**YOUR OBJECTIVE**
Where does the word "True" show up in the records? Copy every line that has it.
-------
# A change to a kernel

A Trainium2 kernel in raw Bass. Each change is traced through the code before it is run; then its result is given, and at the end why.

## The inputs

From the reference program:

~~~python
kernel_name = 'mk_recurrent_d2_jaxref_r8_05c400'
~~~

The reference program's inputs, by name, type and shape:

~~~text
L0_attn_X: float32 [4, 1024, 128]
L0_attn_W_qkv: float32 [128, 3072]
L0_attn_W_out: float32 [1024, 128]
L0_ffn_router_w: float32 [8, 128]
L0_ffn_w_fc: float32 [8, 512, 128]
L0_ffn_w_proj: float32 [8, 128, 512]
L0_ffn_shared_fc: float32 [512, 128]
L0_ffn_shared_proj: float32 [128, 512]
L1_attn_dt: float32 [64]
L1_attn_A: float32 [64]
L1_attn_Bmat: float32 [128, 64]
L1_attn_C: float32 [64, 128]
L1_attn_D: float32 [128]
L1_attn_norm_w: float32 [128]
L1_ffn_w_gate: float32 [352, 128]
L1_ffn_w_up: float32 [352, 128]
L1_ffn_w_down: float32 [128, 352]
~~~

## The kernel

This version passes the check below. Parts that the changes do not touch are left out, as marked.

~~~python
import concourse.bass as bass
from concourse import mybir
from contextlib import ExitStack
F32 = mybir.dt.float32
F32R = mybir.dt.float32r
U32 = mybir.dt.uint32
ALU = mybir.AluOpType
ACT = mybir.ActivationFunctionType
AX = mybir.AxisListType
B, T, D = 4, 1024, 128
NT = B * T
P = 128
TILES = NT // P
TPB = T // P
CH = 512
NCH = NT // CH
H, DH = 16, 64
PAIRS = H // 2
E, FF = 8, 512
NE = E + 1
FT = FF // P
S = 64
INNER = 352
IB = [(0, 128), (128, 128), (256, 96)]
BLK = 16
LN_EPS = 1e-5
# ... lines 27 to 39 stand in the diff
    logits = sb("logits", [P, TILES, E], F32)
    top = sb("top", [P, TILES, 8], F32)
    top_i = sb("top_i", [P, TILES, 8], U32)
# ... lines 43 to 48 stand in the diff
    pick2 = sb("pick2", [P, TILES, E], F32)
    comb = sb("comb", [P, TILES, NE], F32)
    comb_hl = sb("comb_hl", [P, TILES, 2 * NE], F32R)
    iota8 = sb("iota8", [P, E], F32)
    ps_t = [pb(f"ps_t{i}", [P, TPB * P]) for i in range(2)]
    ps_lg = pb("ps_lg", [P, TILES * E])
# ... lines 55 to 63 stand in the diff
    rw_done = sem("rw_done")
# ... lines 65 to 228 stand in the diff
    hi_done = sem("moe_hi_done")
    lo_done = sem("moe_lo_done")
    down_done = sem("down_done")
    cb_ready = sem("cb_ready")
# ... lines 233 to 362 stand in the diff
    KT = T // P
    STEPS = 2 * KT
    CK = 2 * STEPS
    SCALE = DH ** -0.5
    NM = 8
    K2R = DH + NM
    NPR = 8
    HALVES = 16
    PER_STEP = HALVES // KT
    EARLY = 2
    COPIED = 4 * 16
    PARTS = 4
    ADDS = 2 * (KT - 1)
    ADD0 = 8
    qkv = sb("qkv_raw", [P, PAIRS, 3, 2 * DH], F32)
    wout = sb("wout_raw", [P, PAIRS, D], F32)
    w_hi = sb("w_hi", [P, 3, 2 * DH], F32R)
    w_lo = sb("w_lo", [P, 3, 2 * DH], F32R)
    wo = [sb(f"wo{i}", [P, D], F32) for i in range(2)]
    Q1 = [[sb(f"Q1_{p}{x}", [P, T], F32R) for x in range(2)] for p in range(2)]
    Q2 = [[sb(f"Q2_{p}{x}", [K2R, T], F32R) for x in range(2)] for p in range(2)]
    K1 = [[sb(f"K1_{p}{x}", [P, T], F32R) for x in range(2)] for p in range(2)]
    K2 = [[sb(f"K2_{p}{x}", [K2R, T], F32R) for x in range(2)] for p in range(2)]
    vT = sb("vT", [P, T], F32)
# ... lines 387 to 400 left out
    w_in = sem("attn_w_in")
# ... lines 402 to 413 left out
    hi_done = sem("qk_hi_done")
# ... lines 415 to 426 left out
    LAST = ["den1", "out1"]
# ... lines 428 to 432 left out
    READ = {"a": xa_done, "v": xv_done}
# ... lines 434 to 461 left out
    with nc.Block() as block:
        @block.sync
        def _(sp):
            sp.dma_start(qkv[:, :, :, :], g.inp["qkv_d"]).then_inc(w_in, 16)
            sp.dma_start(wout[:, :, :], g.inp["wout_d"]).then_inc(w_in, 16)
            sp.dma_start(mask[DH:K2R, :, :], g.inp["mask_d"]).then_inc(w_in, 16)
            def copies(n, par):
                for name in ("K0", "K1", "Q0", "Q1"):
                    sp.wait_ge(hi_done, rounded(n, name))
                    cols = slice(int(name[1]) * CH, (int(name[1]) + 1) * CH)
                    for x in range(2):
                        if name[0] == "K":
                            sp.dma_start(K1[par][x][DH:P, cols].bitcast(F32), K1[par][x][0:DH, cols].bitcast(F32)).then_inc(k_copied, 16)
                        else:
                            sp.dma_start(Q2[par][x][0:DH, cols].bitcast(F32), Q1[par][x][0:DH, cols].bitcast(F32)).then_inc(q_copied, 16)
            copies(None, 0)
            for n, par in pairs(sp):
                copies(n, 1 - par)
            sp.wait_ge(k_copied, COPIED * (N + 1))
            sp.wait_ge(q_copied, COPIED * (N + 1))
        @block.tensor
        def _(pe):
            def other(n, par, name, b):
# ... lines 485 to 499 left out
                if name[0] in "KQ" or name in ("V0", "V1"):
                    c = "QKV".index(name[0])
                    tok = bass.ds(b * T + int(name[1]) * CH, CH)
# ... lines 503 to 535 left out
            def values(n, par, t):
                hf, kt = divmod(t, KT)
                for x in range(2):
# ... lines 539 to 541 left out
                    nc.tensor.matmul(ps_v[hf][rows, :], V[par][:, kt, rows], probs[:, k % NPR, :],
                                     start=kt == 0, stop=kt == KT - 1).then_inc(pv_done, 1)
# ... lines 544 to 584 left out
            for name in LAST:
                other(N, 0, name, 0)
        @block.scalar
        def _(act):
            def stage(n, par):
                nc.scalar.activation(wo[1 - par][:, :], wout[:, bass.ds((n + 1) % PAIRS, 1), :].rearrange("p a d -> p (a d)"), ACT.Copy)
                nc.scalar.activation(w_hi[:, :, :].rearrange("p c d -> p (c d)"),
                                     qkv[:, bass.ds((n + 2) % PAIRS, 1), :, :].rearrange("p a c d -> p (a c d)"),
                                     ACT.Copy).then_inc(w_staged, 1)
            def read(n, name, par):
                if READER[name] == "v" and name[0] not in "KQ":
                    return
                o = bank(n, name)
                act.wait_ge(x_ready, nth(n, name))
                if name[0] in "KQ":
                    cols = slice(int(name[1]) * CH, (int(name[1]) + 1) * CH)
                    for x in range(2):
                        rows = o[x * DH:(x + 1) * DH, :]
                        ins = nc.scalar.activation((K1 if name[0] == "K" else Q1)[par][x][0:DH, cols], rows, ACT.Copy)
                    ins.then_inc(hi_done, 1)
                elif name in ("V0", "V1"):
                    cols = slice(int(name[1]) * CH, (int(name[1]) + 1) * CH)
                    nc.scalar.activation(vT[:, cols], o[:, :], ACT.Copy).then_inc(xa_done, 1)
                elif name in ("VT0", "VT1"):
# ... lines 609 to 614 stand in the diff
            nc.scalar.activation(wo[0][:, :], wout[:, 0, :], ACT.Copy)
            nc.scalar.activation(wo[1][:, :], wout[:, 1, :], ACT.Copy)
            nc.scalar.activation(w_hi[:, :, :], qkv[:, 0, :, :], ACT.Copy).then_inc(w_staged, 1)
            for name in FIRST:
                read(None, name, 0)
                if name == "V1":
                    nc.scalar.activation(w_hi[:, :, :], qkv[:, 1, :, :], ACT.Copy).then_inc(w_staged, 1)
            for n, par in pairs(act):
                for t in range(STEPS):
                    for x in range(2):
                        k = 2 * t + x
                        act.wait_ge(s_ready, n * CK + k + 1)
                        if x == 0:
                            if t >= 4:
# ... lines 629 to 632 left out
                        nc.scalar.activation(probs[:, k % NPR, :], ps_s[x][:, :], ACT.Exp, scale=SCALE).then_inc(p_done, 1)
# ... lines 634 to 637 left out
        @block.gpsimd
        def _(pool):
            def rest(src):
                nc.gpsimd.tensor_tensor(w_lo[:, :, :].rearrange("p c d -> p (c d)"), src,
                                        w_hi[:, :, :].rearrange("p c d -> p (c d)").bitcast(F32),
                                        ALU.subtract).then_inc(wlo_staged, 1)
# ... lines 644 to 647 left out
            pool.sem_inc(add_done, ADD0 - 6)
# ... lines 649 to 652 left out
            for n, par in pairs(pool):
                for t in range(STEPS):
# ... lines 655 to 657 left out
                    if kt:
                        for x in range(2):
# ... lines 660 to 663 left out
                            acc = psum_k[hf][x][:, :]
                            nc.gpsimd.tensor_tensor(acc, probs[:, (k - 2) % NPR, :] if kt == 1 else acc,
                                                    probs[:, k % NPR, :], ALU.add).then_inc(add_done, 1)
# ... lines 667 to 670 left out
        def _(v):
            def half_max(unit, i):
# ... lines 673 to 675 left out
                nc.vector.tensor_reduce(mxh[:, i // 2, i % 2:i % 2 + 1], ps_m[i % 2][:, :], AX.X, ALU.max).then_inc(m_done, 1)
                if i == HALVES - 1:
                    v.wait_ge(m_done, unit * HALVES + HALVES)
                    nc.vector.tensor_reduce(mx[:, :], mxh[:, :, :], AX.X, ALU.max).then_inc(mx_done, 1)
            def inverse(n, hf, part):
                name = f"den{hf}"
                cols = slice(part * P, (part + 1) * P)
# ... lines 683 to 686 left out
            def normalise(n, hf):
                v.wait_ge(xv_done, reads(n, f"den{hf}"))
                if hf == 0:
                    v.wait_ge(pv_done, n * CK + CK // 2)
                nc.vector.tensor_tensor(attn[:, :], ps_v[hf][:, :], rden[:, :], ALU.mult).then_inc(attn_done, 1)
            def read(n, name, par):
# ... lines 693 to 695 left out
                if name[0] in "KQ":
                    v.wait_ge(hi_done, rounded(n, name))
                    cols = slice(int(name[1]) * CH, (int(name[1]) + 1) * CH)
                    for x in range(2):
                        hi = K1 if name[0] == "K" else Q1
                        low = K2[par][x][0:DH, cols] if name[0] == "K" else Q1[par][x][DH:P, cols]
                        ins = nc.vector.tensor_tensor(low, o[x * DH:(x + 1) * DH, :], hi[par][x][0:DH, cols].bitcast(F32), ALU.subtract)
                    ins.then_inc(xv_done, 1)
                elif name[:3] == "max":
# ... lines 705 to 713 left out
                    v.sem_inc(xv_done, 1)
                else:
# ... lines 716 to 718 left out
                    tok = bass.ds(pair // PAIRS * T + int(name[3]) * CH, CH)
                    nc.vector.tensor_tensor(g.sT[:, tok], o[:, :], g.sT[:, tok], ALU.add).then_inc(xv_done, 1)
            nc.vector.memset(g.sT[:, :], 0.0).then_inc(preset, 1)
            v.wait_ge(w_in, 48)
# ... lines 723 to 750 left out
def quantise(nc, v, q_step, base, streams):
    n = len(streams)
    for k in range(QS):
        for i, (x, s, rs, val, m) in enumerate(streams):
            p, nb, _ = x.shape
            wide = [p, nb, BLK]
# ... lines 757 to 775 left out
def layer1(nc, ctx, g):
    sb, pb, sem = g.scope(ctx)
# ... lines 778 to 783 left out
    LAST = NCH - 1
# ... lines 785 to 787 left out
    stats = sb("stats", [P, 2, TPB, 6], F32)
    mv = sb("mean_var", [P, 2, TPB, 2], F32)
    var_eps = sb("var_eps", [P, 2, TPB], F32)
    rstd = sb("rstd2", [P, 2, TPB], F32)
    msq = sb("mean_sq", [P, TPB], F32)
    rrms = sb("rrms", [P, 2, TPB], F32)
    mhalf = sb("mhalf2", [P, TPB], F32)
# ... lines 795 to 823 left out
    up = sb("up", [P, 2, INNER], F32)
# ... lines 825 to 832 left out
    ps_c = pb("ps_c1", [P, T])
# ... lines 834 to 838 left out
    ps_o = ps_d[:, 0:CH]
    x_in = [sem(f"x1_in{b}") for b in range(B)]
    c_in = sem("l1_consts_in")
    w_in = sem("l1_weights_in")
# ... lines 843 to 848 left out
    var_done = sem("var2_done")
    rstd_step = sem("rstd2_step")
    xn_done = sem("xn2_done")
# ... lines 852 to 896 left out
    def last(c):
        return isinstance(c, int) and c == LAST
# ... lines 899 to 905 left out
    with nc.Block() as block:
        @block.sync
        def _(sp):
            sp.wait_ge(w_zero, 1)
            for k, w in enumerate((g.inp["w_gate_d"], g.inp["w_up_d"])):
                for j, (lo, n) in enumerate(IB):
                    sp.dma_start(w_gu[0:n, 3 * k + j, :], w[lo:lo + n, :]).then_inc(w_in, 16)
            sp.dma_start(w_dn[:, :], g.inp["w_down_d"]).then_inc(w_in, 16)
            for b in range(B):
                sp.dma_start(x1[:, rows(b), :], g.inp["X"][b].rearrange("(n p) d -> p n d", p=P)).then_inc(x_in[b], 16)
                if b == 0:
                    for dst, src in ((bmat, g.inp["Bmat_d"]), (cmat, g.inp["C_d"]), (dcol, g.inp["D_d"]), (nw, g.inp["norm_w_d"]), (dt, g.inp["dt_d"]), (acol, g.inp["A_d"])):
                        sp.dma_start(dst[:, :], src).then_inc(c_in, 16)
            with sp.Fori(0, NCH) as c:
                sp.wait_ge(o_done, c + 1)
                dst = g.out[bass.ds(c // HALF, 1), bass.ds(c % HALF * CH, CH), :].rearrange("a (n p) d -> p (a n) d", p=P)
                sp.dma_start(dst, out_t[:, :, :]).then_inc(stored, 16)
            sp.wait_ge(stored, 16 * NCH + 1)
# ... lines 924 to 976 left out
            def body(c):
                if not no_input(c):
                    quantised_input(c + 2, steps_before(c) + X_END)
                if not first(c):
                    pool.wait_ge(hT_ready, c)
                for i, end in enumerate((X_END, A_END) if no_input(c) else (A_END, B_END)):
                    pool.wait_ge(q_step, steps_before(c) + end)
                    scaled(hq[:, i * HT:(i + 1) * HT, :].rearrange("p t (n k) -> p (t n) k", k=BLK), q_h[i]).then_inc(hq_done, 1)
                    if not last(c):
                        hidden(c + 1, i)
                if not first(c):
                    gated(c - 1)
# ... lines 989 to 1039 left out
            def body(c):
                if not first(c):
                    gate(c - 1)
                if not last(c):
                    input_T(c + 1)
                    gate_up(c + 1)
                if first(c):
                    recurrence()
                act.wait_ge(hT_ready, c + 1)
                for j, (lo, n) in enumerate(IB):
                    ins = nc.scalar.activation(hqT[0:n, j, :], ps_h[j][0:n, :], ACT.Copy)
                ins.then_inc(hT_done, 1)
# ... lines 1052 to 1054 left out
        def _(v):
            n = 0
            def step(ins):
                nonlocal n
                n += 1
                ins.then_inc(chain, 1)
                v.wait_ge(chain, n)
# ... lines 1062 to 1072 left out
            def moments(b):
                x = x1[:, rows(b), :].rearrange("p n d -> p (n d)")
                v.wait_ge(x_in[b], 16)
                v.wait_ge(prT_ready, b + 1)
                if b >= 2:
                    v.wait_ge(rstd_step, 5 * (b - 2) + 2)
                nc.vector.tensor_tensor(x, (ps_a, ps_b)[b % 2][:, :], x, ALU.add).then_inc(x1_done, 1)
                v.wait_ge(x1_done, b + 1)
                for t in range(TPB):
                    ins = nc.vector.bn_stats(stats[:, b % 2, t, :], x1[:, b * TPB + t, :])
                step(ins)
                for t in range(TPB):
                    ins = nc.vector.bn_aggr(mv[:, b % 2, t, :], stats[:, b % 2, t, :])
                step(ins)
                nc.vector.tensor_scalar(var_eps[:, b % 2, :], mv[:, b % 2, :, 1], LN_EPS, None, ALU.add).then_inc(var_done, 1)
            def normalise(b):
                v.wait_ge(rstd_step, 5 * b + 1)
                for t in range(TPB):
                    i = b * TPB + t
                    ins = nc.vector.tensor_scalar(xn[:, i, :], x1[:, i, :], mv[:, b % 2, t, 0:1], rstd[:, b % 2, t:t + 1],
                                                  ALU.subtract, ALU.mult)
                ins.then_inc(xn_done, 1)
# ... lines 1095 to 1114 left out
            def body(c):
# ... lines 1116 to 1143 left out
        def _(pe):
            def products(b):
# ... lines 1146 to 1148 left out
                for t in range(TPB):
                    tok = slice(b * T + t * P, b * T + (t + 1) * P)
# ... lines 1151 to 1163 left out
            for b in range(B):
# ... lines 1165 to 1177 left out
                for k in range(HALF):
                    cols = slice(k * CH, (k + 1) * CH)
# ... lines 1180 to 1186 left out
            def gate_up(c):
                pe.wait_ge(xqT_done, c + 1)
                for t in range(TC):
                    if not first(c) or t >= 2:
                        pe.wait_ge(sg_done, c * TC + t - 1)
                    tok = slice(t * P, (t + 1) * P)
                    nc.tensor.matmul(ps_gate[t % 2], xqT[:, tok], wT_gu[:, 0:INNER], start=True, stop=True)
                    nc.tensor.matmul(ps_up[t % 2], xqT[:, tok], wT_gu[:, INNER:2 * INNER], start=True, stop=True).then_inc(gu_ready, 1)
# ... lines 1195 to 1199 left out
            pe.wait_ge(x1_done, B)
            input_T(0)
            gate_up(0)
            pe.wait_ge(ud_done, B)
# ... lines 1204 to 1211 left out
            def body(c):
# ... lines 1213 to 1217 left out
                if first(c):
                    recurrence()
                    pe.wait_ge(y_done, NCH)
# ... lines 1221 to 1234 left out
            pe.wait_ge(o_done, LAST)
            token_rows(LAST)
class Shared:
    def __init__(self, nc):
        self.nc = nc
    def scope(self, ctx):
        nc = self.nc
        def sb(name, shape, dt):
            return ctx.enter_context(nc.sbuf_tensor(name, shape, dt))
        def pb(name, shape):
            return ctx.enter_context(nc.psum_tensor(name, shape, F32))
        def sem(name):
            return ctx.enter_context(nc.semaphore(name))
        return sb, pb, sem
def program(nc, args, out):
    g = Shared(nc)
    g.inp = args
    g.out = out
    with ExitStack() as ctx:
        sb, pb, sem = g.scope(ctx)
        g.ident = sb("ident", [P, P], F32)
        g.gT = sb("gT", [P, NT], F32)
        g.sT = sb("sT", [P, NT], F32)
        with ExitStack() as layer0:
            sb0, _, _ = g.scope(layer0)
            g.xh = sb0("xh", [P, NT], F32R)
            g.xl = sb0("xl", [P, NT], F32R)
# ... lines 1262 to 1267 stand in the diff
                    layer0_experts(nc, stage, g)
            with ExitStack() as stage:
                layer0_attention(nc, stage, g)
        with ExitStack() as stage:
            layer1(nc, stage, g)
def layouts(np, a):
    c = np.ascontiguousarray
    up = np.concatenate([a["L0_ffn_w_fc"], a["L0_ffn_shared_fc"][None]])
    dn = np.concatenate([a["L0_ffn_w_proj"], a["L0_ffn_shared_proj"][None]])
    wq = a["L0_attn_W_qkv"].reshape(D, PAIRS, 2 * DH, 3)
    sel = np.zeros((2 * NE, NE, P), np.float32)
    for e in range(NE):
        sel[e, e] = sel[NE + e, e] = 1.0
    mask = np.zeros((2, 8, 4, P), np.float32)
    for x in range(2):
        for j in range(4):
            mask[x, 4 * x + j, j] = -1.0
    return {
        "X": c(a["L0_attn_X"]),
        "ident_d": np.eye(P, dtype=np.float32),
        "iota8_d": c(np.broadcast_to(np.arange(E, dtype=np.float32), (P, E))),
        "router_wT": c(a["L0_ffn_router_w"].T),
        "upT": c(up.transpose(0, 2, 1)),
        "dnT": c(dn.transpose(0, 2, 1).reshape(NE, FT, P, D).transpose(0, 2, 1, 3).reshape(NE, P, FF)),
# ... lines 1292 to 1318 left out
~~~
-------
**YOUR RESPONSE**
                    nc.tensor.matmul(ps_gate[t % 2], xqT[:, tok], wT_gu[:, 0:INNER], start=True, stop=True)
                    nc.tensor.matmul(ps_up[t % 2], xqT[:, tok], wT_gu[:, INNER:2 * INNER], start=True, stop=True).then_inc(gu_ready, 1)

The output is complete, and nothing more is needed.